そのため、「現場で見聞きした副作用・不具合の疑い情報を、定められた期限内(極めて短いスパン)に、漏れなく自社の安全管理責任者(安全管理部門)へ報告する」という、安全性情報の最前線の収集パイプラインとしての極めて重要な役割を担っています。
※1:GVP省令 第一章第二条5:https://www.mhlw.go.jp/web/t_doc?dataId=81aa6391&dataType=0&pageNo=1
GVP(製造販売後安全管理の基準)についてまとめ
GVP(製造販売後安全管理の基準)は、医薬品や医療機器などが市場に出た後も、患者様や医療現場に安全に届けられ、使われ続けるための命綱となる重要な制度です。
- GVPは、市販後の安全管理情報を「収集」「評価・検討」し、必要に応じて「措置」を講じるルール。
- 製造販売業の許可取得・維持のために遵守が義務づけられている。
- 安全管理責任者を含む適切な安全管理体制構築と、標準化された手順書の整備が必須。
正しいGVPの理解と実践を通じて、製品の安全性を極限まで高め、患者様の安全確保を実現するとともに、患者様や医療従事者からの揺るぎない信頼を築いていく必要があります。

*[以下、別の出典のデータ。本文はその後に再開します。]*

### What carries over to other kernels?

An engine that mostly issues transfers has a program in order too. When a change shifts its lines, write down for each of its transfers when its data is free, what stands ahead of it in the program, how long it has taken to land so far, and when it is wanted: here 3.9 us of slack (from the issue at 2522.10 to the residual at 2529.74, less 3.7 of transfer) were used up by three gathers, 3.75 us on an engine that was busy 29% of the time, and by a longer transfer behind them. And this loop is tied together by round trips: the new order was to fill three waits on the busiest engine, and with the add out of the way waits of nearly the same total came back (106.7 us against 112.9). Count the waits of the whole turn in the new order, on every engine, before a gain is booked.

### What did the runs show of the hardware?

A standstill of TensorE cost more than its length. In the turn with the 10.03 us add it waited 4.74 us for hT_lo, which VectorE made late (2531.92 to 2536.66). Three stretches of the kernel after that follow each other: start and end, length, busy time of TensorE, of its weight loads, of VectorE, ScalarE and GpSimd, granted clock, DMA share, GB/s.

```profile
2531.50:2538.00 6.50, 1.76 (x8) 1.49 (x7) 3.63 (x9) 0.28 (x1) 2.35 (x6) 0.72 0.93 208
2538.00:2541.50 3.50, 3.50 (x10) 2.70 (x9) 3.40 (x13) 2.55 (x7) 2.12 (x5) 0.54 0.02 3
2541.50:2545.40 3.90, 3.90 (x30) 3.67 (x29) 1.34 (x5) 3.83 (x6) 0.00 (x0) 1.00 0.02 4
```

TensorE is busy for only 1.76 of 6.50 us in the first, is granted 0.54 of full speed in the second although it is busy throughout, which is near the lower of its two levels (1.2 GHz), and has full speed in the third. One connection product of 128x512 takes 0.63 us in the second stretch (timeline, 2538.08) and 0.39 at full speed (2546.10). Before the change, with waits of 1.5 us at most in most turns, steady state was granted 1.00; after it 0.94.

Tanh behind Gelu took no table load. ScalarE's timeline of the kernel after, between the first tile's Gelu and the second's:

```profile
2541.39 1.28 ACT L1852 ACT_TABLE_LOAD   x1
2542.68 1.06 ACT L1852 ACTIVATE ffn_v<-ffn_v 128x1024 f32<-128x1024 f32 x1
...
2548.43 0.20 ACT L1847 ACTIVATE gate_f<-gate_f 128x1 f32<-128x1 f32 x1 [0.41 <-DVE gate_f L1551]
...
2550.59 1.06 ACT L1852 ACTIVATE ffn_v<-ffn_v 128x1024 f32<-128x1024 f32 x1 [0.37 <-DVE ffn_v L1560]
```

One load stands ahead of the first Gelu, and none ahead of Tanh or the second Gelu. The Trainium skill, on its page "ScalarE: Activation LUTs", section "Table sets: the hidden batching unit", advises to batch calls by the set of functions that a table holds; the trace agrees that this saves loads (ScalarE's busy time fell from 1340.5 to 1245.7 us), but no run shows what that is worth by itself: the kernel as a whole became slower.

GVPに基づく安全管理業務を外部委託する際のポイント
上記で説明したように、GVP業務(安全性管理業務・PV業務)は、患者様の命に関わる非常に重要な任務です。しかしながら、
- 国内外から日々大量に発生する文献や学会情報のスクリーニング業務が逼迫している
- 専門性の高いスタッフの採用や維持が難しく、属人化してしまっている
- 大量の安全管理情報を短い期限で対応継続しなければならず、スタッフが疲弊してしまう
といった、人的リソースや業務負荷に関する課題を抱える企業の声を聴くことがあります。その場合におすすめなのが、GVPに関連する安全管理業務を、専門的なノウハウを持つ外部パートナーにアウトソーシング(委託)することです。
委託する際のポイントとしては、
- 確実な法令遵守(SOP/手順書の厳格運用)ができる体制があるか
- 経験豊富なスタッフ(臨床開発・安全管理業務の経験者など)が揃っているか
- 委託範囲を柔軟に調整できるか(一連の評価・当局への報告案作成までか、国内症例対応or海外症例対応のみ、あるいは文献スクリーニングのみ委託など)
などが挙げられます。
専門の外部委託サービスを活用することで、社内メンバーは「最終意思決定」などのコア業務に注力できるようになり、安全性を高い水準で担保しながら業務全体の効率化とコストの適正化を実現することが可能になります。